Accidental injury is the leading cause of death for Americans under the age of forty-five. From fatal traffic accidents to firearms injuries to casualties of war to a deadly virus passed to an elderly loved one, accidental harm dates back almost as far as our human stories go. When these accidents occur, they pose profound and agonizing questions: What do we do when a death falls somewhere between a murder and an insurance claim? What if we are responsible for such harm? Is healing even possible?
Rooted in research on moral injury, religious rituals of confession and cleansing, and psychology--as well as the hard-won wisdom of someone who has been there--Accidental explores the complicated reality of accidental death and injury and offers companionship to those affected by these tragedies. Author, military veteran, and Episcopal priest David W. Peters walks with us through his own lonely journey after he unintentionally killed someone in a traffic accident and the journey of his family, as his brother was killed by a bus.

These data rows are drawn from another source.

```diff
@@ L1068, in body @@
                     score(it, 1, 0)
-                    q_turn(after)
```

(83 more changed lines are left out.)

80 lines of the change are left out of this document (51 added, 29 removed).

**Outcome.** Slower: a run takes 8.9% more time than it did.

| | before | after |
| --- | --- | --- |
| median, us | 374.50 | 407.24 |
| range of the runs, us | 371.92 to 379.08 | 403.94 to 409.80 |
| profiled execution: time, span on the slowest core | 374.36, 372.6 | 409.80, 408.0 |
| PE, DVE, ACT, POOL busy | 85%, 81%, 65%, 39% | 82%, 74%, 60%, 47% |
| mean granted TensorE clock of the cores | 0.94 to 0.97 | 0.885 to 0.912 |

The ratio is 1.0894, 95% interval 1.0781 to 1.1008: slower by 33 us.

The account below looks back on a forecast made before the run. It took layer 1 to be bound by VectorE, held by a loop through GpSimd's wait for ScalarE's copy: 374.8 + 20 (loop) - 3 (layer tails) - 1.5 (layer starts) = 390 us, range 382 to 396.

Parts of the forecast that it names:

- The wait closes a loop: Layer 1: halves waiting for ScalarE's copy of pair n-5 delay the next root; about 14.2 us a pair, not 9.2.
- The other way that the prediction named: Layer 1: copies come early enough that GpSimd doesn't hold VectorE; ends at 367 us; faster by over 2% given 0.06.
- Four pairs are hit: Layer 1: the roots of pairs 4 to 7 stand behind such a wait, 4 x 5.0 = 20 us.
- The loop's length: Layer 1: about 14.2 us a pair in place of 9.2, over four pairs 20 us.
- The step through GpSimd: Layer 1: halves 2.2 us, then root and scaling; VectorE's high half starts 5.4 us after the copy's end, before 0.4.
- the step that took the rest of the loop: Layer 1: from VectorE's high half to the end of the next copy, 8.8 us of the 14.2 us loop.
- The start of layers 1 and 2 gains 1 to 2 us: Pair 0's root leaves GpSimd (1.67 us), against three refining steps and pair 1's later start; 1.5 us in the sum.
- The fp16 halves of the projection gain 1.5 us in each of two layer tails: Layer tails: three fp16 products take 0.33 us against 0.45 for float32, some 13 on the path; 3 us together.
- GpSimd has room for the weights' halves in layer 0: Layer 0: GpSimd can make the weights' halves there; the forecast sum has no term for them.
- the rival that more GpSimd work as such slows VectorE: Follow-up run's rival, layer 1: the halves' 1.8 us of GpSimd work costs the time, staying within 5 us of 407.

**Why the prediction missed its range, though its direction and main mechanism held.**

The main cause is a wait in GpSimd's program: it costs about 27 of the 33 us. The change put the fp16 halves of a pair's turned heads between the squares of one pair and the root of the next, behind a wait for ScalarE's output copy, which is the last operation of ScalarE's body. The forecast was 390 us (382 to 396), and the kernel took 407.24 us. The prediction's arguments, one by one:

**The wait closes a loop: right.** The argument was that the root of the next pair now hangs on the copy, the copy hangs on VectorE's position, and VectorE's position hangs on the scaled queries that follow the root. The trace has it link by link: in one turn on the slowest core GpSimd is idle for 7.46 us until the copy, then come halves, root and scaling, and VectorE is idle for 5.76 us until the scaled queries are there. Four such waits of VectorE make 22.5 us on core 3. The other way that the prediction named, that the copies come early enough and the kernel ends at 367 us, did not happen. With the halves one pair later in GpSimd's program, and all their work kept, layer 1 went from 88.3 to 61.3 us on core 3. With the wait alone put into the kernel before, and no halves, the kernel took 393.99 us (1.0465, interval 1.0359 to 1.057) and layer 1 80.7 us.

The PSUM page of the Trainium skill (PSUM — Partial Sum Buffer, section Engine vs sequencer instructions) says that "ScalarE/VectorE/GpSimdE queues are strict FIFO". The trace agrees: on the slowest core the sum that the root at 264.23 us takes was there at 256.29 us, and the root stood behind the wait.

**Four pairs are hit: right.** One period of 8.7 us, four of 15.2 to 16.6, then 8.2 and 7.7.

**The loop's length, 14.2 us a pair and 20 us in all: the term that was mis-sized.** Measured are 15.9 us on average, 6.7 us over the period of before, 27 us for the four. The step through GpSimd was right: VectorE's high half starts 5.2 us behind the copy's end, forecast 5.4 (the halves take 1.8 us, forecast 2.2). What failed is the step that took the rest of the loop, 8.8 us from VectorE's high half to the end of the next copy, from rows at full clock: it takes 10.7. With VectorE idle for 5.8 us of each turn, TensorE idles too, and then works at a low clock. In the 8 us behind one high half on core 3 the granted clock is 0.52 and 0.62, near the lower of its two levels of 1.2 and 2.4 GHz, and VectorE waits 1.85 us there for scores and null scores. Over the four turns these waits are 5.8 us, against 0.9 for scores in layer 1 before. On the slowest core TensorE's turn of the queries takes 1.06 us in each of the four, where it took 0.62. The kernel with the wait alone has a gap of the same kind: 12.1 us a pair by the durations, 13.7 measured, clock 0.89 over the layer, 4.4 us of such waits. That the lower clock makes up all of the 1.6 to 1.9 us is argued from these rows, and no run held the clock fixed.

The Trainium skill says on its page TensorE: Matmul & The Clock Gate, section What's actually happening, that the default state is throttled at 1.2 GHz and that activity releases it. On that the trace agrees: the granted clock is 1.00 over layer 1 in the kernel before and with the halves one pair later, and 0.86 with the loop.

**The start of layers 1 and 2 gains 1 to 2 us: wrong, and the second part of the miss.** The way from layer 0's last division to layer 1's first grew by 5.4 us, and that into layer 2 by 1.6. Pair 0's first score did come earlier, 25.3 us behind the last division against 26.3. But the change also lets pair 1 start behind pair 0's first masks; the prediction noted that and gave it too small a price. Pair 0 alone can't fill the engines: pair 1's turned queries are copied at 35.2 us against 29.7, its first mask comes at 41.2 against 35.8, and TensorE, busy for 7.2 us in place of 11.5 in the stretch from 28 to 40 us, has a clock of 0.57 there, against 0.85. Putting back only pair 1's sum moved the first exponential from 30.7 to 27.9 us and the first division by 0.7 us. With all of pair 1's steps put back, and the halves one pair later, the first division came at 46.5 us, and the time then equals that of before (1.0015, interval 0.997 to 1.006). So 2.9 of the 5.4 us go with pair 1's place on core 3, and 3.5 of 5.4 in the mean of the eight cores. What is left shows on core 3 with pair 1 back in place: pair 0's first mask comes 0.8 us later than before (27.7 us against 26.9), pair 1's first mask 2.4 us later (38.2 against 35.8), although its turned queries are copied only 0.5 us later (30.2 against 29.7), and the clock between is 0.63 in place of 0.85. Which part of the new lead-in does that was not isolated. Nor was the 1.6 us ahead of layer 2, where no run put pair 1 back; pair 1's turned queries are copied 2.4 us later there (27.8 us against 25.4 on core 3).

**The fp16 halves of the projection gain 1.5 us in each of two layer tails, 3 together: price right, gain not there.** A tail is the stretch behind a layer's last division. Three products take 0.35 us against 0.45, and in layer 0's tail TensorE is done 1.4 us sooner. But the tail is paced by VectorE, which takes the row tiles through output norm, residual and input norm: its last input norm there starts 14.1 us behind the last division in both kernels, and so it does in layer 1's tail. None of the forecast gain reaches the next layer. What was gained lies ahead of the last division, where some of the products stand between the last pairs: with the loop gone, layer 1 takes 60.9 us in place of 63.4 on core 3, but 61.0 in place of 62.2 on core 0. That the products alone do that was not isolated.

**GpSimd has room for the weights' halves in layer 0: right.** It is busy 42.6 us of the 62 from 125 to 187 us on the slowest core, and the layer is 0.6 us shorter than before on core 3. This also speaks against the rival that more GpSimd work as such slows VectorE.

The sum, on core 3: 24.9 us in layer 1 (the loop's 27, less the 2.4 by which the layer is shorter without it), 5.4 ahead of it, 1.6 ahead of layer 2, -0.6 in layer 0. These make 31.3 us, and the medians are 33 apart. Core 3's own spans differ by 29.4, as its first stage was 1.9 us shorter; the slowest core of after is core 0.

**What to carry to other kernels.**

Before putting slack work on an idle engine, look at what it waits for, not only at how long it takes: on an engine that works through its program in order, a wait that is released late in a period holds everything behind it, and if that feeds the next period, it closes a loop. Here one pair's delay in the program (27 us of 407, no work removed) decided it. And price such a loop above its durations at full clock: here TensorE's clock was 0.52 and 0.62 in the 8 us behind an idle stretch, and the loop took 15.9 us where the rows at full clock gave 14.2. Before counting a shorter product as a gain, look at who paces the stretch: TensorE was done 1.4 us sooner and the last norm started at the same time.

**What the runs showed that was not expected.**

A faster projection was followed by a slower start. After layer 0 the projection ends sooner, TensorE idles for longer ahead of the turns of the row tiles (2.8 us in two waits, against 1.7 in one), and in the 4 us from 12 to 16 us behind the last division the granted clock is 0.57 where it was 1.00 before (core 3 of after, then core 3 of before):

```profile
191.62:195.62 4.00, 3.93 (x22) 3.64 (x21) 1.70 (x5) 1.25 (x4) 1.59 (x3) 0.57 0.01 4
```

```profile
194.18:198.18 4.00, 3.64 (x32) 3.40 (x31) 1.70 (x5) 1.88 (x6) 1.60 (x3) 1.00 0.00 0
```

Peters investigates the cars, guns, and systems that put some people and communities at more risk than others, and then draws wisdom from ancient cities of refuge, where accidental killers could find asylum. Accidental helps readers accept responsibility, see themselves in the stories of others, be open to mystical experiences, and find absolution and community. We can begin the journey of accountability, forgiveness, and restoration by asking spiritual questions of grief, penitence, trauma, and tragedy.
David W. Peters
David W. Peters served as an enlisted Marine and Army Chaplain, who deployed to Iraq in 2005. He is the author of several books, notably Death Letter: God, Sex, and War and Post-Traumatic God: How the Church Cares for People Who Have Been to Hell and Back. Today he serves as the vicar of St. Joan of Arc Episcopal Church, a new church plant in the diocese of Texas.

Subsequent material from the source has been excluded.